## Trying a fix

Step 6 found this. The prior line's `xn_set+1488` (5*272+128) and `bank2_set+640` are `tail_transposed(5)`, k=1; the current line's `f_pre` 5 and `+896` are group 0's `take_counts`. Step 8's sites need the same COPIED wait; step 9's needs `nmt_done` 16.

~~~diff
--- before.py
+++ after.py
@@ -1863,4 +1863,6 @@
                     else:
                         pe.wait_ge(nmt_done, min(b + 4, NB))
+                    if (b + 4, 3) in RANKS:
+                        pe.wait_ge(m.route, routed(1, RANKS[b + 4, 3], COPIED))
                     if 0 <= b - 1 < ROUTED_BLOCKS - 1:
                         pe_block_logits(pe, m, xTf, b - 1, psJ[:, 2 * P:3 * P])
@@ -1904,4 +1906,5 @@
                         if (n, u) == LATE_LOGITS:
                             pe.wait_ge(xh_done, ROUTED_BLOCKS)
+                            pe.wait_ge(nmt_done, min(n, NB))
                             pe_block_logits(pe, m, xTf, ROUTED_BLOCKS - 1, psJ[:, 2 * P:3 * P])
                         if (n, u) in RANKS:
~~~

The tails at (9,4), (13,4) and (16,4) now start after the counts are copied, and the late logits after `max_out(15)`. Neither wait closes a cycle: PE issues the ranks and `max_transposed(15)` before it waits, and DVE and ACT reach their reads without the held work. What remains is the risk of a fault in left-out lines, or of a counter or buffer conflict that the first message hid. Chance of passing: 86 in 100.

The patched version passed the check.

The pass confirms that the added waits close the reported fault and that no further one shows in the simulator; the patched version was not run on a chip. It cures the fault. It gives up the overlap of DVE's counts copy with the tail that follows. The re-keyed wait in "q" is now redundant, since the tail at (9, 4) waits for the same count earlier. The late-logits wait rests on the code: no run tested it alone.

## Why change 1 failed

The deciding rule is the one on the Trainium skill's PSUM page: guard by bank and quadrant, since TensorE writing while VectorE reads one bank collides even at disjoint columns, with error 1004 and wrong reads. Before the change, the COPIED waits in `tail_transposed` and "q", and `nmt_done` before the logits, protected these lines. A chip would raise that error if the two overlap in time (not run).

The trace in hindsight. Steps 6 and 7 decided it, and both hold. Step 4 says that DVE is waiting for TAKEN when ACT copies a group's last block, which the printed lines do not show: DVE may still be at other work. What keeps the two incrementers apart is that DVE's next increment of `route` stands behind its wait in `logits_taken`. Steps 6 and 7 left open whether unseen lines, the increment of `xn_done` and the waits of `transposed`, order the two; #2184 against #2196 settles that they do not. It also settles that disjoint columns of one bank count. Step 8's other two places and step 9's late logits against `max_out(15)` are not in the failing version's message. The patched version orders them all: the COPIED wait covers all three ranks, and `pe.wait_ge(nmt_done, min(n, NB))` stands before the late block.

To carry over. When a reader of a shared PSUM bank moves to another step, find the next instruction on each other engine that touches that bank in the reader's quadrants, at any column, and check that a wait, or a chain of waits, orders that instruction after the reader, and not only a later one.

----------------

WHAT YOU WILL DO: Across the listing, count the lines that contain "fault". Nothing but the number should be returned.

THE COMPLETED TASK: 2